The most flammable moment came last month, when Newsom attended a dinner at a pricey Napa Valley restaurant. Photos leaked to a Los Angeles TV station showed the governor and his wife sitting in tight quarters with others, none of whom were wearing masks.
Some conservative critics saw his apology as insincere.
“That smugness was the straw that broke the camel’s back,” Ray Appleton, who hosts a talk show on KMJ-AM in Fresno, told listeners last week. “It’s like someone just threw the switch and said, ‘There it is, we’re going to get this guy.’”
Doing so will require more than just motivation. A recall election hinges on collecting voter signatures equal to 12% of the total ballots cast in the most recent gubernatorial election — in this case, the endorsement of some 1.5 million voters. Because even the best petition drives end up with a portion of signatures deemed invalid, the assumption is that the Newsom recall effort needs the endorsement of at least 1.6 million voters, perhaps closer to 2 million.
Under the normal election calendar, which allows 160 days to gather signatures, the effort would already be over. But in the same way the public health crisis has upended the norms of everyday life, it has prompted an exception to the rules of a recall.
Last month, a Sacramento judge gave recall proponents an additional 120 days — through the middle of March — to gather signatures, pointing to recent rulings that provided extra time for backers of two proposed ballot measures who cited the challenges of circulating voter petitions under California’s coronavirus restrictions.

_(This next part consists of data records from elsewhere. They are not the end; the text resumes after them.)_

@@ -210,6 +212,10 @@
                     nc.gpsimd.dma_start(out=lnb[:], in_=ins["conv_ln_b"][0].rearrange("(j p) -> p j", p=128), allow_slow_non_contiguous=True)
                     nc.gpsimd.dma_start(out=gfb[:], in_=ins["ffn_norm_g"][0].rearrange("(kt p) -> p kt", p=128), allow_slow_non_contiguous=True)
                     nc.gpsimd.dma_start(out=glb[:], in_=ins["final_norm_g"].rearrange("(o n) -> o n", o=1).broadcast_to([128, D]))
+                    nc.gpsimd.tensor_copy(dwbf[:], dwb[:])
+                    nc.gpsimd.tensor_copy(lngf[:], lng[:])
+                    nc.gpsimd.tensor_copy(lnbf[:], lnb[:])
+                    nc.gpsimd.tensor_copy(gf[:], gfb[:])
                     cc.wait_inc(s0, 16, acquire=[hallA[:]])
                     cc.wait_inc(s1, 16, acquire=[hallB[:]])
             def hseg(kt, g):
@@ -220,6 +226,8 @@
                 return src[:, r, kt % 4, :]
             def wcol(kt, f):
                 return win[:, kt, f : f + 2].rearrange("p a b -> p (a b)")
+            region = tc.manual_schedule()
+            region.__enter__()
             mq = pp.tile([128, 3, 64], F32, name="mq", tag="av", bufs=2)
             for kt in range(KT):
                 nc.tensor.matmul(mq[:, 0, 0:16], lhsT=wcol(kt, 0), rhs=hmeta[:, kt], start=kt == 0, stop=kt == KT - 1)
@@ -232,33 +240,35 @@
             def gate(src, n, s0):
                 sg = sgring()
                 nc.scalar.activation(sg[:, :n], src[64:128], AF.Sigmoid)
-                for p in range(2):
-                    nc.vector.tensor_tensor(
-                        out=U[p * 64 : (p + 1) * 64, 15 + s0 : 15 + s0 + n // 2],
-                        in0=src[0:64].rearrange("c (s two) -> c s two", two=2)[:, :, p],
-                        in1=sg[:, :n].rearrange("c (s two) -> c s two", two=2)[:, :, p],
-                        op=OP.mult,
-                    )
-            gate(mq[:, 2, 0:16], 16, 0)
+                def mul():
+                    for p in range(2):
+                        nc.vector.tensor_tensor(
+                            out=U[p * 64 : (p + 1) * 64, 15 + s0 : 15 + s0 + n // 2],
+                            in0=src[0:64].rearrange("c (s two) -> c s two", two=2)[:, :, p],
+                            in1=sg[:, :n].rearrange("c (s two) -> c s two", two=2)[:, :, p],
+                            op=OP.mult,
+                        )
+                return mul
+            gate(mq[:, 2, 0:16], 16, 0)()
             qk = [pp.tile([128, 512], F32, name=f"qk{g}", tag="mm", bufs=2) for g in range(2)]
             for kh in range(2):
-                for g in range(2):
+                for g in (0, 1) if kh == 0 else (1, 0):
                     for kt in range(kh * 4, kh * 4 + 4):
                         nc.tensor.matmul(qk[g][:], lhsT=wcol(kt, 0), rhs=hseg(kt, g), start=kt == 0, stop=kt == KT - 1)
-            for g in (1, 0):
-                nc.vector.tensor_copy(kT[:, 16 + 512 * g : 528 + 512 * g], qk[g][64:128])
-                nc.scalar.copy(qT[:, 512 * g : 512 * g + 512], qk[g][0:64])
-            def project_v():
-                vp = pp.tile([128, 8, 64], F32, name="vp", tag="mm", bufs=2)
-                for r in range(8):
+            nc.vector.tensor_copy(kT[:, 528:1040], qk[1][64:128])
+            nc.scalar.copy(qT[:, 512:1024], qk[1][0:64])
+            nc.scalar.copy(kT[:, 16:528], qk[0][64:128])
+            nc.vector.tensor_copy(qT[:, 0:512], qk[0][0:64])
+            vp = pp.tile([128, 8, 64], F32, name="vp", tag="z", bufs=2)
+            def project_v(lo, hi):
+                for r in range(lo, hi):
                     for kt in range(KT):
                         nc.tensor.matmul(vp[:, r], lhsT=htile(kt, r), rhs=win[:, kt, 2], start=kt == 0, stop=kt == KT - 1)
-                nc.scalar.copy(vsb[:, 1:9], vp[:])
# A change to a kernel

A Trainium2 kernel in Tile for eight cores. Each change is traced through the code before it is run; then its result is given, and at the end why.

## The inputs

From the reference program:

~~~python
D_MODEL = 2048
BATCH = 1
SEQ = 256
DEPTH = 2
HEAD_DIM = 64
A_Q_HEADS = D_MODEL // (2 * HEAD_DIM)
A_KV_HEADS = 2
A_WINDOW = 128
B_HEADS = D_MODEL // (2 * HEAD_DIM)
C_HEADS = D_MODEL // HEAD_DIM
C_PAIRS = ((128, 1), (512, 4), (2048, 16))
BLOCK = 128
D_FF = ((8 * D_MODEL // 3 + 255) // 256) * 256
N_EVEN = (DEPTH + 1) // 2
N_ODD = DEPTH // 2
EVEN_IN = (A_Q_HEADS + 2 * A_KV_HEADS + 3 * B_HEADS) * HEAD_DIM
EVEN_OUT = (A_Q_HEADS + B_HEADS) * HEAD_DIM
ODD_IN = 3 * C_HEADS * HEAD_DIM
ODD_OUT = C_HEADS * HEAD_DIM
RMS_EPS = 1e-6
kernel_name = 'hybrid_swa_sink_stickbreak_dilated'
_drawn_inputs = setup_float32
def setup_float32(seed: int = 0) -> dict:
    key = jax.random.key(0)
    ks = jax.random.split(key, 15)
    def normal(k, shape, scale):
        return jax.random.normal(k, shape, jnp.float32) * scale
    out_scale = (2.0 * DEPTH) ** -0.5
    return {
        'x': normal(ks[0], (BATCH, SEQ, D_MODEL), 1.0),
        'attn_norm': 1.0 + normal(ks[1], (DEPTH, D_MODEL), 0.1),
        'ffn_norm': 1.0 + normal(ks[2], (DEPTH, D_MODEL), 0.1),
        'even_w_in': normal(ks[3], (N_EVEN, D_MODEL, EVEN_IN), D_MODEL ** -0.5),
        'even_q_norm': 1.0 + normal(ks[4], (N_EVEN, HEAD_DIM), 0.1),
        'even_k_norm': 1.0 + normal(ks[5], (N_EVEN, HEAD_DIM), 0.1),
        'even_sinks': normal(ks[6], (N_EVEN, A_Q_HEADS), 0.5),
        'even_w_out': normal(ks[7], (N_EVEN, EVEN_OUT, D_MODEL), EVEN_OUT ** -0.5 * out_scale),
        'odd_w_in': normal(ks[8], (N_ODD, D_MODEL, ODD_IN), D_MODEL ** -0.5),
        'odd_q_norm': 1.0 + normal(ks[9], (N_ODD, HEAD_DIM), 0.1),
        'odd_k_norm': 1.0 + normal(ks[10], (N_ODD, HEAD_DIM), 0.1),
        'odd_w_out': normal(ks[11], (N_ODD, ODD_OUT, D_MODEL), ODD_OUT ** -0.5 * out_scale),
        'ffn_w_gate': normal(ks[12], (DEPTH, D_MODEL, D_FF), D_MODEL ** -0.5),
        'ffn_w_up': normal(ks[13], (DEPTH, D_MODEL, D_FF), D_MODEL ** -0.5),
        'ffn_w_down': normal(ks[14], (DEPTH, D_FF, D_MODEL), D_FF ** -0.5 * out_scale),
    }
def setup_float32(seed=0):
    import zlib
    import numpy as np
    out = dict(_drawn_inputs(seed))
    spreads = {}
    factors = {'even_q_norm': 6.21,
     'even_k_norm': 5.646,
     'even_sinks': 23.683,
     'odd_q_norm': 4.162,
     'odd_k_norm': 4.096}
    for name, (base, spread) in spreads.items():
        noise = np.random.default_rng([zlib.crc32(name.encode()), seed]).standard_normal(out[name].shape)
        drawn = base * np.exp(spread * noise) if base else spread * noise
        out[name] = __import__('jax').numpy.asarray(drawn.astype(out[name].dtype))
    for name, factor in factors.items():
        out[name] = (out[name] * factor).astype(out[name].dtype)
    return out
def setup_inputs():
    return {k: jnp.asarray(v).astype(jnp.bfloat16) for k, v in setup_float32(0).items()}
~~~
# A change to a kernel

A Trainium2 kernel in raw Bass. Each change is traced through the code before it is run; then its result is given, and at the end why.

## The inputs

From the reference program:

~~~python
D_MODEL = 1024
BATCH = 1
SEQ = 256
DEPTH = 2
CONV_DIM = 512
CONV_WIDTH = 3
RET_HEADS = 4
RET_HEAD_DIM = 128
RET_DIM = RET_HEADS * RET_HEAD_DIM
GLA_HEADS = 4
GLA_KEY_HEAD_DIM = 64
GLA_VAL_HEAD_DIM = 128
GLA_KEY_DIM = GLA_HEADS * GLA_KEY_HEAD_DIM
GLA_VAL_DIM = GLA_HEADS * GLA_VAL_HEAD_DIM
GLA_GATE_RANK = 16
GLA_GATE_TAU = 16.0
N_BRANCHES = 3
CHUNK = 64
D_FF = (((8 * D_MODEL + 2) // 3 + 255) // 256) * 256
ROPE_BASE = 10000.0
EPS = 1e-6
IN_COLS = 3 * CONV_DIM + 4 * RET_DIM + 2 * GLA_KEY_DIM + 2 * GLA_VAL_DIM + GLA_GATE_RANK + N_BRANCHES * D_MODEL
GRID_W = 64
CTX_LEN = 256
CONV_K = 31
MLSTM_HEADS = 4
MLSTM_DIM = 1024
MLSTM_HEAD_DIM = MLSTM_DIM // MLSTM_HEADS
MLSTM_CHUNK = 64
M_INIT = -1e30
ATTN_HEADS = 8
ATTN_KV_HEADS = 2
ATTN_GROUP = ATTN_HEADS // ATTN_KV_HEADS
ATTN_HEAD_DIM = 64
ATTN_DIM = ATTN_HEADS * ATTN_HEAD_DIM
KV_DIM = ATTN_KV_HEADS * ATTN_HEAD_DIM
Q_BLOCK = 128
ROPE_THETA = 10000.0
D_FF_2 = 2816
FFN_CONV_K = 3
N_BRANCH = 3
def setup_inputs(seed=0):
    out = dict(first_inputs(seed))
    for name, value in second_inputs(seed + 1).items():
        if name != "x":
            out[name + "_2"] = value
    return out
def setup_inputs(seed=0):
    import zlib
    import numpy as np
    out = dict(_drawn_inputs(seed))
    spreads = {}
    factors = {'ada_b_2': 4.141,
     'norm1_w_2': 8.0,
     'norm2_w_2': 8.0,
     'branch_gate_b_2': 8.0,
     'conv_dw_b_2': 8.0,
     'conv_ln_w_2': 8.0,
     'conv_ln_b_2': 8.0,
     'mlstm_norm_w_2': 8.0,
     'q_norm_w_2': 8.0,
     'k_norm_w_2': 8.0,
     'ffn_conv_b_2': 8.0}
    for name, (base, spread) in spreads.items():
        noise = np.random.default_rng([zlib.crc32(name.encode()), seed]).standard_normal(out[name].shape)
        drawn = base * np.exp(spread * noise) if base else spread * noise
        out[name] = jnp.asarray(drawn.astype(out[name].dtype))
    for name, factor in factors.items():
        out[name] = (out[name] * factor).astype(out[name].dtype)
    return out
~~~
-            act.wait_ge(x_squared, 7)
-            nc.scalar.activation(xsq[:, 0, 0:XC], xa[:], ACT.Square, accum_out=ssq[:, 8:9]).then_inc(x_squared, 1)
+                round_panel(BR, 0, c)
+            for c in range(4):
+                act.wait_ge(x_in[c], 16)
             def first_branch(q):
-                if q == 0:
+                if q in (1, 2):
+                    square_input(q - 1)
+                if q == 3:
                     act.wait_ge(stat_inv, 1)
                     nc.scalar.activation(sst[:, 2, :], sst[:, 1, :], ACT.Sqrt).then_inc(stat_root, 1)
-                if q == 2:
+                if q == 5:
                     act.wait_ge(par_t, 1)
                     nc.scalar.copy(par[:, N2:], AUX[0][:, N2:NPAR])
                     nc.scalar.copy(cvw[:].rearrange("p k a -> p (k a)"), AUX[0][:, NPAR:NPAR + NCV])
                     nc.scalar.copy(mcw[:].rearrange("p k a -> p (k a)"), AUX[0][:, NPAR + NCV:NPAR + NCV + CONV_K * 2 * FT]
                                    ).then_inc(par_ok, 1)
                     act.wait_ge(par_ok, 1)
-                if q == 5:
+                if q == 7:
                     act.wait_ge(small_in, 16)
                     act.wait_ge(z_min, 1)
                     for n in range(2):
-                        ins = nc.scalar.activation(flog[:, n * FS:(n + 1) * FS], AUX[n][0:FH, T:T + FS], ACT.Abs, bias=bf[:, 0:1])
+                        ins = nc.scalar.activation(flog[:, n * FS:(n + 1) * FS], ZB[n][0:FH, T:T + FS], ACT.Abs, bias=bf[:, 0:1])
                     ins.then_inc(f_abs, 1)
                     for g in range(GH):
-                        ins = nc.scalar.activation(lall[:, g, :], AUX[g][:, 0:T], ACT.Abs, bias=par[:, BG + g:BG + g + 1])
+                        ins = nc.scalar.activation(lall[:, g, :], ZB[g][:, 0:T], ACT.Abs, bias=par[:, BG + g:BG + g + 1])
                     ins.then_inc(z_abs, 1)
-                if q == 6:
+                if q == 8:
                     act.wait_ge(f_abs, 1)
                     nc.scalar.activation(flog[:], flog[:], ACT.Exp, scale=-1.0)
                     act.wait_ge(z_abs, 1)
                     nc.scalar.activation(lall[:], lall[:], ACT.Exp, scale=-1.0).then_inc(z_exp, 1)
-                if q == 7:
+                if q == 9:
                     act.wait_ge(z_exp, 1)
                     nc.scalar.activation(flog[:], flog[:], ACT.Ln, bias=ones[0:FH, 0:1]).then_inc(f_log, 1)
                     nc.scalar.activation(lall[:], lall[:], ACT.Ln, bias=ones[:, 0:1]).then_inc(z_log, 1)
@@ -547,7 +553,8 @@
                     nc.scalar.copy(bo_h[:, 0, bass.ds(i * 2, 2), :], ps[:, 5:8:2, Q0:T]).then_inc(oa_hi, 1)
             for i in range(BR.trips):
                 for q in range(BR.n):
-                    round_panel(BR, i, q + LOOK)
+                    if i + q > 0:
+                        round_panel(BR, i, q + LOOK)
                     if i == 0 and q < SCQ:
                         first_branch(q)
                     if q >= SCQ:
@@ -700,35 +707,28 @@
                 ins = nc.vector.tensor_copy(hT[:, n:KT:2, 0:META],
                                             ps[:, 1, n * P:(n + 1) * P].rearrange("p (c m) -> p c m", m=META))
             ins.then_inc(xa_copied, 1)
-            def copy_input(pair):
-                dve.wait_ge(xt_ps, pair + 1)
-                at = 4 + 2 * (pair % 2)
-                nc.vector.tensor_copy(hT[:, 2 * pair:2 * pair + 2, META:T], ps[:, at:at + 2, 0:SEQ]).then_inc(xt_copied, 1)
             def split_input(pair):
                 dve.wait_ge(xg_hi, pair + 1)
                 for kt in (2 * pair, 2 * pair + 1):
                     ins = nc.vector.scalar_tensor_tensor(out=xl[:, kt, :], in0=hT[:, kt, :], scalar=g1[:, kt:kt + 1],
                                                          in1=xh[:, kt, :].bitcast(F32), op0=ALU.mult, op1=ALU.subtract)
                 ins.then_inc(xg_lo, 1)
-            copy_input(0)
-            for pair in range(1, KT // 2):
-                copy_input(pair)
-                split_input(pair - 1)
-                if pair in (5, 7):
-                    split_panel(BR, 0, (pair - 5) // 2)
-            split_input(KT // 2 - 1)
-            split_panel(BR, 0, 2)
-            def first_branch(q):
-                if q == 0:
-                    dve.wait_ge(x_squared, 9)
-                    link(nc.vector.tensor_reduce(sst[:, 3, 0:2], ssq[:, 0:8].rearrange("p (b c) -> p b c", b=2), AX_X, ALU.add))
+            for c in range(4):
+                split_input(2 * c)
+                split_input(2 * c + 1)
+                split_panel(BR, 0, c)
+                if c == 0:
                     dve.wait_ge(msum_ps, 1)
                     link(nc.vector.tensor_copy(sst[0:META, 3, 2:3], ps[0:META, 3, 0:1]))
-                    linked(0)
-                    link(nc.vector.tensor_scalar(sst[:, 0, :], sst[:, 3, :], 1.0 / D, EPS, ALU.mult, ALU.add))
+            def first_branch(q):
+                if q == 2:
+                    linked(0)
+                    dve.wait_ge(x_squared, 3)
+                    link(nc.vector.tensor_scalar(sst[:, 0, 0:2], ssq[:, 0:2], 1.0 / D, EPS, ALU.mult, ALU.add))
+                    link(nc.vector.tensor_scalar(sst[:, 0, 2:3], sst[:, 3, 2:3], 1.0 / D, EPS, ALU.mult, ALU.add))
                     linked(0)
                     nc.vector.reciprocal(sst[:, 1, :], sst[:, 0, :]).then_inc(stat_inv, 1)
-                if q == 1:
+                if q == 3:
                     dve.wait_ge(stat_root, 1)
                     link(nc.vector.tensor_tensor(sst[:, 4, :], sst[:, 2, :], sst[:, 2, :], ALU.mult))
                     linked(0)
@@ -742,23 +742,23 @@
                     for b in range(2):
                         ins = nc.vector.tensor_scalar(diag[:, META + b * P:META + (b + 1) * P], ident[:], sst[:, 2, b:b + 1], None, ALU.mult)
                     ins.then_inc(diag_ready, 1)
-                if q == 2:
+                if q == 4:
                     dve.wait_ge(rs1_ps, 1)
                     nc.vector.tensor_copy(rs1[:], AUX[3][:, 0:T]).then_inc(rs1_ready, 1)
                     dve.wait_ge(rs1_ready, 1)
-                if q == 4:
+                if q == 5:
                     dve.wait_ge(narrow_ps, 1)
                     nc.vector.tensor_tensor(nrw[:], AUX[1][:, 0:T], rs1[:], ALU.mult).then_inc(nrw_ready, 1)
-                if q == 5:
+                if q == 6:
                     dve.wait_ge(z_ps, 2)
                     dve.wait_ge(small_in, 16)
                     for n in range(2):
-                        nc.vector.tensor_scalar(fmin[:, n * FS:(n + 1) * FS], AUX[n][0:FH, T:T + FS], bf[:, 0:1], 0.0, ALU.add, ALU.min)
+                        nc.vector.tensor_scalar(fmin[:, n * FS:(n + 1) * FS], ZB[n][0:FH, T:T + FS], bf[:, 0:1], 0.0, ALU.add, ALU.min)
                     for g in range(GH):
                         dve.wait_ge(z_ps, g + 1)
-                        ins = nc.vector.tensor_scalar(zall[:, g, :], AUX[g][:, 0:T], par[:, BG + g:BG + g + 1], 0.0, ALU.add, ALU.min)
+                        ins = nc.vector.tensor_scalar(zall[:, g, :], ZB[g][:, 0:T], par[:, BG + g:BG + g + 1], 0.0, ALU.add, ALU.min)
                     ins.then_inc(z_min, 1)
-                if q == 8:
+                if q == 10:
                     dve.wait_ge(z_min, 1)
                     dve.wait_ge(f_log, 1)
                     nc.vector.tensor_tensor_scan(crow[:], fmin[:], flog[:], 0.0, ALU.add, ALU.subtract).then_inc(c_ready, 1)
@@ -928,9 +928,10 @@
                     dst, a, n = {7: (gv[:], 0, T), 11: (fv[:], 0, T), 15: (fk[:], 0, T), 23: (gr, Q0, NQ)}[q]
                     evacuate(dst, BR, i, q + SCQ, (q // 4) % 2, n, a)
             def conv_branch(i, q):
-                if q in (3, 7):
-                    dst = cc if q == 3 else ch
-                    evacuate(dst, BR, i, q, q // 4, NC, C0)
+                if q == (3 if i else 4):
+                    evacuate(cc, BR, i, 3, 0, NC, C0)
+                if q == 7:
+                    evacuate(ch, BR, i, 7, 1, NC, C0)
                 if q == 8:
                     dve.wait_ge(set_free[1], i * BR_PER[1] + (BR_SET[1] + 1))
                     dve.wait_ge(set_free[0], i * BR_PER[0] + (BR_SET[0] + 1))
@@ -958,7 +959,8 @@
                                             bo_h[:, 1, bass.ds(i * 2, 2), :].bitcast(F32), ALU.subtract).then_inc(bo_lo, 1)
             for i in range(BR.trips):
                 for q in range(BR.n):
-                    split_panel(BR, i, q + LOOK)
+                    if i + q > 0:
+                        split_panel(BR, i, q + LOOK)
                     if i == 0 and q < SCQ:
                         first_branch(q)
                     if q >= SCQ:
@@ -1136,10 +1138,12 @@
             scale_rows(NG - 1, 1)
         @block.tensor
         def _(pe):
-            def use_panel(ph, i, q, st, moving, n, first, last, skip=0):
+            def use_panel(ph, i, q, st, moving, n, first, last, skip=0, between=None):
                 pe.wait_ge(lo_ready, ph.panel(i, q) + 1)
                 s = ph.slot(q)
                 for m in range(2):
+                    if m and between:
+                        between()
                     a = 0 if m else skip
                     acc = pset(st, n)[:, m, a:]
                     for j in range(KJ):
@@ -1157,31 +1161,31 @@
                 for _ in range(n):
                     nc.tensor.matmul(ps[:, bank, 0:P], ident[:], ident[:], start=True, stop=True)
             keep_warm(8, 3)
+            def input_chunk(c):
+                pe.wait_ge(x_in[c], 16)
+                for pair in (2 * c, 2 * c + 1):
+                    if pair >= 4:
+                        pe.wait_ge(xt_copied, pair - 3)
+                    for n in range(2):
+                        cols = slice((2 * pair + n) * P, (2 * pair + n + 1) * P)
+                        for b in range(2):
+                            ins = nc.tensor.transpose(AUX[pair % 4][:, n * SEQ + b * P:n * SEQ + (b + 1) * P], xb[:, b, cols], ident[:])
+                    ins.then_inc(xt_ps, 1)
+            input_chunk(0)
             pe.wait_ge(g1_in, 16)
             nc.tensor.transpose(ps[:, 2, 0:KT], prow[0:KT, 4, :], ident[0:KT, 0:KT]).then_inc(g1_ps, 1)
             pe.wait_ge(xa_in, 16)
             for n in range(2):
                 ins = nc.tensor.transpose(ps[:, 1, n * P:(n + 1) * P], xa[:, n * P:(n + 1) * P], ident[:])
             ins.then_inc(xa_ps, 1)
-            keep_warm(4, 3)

“I think it was a mistake for Democrats not to appeal that decision,” South said.
Dave Gilliard, a veteran Republican strategist and one of the architects of the successful Davis recall petition drive, recently joined the nascent effort. His group dusted off the name and logo of the 2003 campaign — “Rescue California” — and is raising money for signature gathering.
“I think the timing is right,” Gilliard said. “This frustration with the pandemic — he’s the guy in charge.”
Even so, the political odds favor Newsom.
Gilliard acknowledges that there’s a narrow window in which to raise enough cash. His group recently touted endorsements from former House Speaker Newt Gingrich and former Arkansas Gov. Mike Huckabee. But for every Republican who excites would-be donors, the Newsom political team will see opportunities to paint the recall as a partisan effort to do what GOP candidates haven’t been able to do in California since 2006: win a statewide election.
Dan Newman, a political advisor to Newsom, said the governor is focused on “getting us through the home stretch of this COVID crisis” and criticized the recall as “a dangerous and toxic brew of ambitious Republican politicians and pro-Trump, anti-mask, anti-vaccine extremists.”
In the parlance of Newsom, the “trend line” of the recall movement is not firmly set. Though organizers of the campaign say they have collected close to 800,000 signatures, slightly more than half that number have been turned in to elections officials.
And if it does make it to the ballot, some suggest looking not at California’s 2003 recall election for a preview but instead at the one that sought to remove Wisconsin Gov. Scott Walker in 2012. Walker not only beat back the recall but won reelection two years later. Newsom, already a national political figure with $15 million in campaign cash in the bank, could easily come out of the experience stronger than ever.